Decisão Terminativa de 2º Grau

Empréstimo consignado 0801370-51.2025.8.18.0026


Decisão Terminativa

poder judiciário 
tribunal de justiça do estado do piauí
GABINETE DO Desembargador LIRTON NOGUEIRA SANTOS

PROCESSO Nº: 0801370-51.2025.8.18.0026
CLASSE: APELAÇÃO CÍVEL (198)
ASSUNTO(S): [Indenização por Dano Moral, Empréstimo consignado, Repetição do Indébito]
APELANTE: HELENA MARIA VITORIA DA PAZ
APELADO: BANCO PAN S.A.


JuLIA Explica

Ementa: APELAÇÃO CÍVEL. CONTRATOS BANCÁRIOS. DETERMINAÇÃO DE APRESENTAÇÃO DE DOCUMENTOS. POSSIBILIDADE / SUSPEITA DE DEMANDA REPETITIVA OU PREDATÓRIA. SÚMULA 33 DO TJPI. RECURSO CONHECIDO E NÃO PROVIDO. 
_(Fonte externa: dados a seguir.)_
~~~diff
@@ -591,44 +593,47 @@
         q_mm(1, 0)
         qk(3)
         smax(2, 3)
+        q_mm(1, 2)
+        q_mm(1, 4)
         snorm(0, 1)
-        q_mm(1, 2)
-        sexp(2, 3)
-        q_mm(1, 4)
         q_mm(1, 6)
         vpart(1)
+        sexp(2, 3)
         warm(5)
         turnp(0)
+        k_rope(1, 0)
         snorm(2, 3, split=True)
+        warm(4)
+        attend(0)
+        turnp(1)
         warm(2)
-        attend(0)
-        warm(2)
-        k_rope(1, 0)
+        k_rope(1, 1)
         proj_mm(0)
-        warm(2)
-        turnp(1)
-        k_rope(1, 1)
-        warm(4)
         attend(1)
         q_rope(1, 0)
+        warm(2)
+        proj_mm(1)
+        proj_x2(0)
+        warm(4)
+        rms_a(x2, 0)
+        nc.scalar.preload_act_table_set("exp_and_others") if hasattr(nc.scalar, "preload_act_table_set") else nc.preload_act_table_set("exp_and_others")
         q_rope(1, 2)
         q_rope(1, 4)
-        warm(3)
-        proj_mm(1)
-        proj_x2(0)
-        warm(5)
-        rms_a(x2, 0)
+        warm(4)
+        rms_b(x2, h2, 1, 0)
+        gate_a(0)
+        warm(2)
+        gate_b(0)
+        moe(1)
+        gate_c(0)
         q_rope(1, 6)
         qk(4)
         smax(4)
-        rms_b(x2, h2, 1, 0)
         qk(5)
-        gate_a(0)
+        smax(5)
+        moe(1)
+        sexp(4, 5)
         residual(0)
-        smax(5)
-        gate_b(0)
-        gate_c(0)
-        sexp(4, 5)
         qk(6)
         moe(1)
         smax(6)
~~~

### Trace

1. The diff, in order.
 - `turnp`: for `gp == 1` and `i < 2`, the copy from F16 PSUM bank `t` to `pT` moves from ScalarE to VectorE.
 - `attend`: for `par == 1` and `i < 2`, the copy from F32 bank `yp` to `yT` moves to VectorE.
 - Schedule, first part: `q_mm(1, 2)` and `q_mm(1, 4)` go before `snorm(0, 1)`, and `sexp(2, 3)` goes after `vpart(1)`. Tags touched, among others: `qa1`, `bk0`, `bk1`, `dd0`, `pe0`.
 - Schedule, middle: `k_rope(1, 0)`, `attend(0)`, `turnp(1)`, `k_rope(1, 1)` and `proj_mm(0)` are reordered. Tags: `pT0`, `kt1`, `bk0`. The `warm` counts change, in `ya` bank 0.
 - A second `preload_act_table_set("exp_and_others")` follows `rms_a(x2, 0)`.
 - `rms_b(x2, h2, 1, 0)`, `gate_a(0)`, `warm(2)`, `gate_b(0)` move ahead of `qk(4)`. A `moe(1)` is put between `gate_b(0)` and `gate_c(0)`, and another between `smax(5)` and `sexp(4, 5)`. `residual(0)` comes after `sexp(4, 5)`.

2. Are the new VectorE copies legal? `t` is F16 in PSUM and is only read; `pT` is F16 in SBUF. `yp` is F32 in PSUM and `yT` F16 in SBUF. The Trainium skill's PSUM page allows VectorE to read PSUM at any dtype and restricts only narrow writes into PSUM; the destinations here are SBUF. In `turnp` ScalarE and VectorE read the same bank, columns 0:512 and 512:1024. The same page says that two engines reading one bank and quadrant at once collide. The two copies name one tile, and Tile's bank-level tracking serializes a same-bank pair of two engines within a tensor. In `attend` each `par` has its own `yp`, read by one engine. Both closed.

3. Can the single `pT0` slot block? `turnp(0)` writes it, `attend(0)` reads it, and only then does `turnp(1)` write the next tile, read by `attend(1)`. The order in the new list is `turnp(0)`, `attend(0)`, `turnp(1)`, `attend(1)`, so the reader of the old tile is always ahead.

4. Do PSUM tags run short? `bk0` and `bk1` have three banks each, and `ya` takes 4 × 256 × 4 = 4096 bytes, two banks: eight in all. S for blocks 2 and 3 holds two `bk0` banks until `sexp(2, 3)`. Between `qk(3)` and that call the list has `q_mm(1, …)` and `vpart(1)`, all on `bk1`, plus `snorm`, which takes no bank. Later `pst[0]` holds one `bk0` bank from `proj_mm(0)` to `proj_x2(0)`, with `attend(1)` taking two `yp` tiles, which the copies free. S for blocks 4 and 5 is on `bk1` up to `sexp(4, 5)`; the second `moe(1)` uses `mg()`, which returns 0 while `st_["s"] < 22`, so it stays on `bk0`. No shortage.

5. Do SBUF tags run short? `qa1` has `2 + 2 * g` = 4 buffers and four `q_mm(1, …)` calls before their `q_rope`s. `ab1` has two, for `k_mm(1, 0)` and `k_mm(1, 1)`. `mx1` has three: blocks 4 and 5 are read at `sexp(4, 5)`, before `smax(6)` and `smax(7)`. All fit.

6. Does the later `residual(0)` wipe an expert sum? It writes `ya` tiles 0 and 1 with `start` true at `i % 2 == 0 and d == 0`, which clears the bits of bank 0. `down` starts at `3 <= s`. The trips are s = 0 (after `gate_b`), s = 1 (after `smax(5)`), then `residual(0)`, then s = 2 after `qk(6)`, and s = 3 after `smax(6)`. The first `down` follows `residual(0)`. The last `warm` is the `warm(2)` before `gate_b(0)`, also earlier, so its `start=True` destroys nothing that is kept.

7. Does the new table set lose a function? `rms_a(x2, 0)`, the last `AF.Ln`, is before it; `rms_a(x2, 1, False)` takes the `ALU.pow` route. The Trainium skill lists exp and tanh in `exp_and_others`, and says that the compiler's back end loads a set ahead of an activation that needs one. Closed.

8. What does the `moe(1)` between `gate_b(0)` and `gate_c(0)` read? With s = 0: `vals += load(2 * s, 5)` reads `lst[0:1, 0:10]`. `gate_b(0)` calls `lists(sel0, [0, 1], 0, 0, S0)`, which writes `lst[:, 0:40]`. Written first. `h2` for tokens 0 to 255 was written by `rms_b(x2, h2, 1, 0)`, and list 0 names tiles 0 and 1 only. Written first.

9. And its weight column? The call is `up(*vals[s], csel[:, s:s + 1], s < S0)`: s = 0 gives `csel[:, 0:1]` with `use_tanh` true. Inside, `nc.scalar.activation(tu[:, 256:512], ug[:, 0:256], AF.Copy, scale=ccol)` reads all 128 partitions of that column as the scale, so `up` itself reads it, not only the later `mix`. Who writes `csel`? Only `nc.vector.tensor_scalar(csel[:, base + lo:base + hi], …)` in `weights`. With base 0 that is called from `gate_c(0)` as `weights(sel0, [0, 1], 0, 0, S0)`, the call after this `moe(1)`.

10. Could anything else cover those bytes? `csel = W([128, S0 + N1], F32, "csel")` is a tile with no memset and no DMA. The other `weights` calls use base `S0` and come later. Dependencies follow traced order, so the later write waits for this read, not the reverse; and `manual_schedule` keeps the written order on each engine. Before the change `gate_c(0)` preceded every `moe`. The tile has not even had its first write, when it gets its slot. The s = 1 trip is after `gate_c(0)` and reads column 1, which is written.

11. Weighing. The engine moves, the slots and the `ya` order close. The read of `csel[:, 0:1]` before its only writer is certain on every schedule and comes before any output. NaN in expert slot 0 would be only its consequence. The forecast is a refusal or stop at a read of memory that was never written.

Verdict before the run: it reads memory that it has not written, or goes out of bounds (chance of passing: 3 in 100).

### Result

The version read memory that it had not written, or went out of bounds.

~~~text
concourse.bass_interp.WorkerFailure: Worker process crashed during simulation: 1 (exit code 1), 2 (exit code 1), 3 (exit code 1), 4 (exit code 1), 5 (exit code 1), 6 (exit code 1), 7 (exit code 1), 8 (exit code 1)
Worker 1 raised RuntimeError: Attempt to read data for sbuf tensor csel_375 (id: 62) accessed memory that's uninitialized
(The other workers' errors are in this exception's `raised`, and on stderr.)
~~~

1. A sentença recorrida está em plena conformidade com a jurisprudência consolidada desta Corte, segundo a qual é legítima a exigência dos documentos recomendados pelas Notas Técnicas do Centro de Inteligência da Justiça Estadual Piauiense, com base no art. 321 do Código de Processo Civil, em caso de fundada suspeita de demanda repetitiva ou predatória (Súmula 33 do TJPI). 

2. Hipótese de julgamento monocrático, conforme o art. 932, inciso IV, alínea “a”, do Código de Processo Civil. 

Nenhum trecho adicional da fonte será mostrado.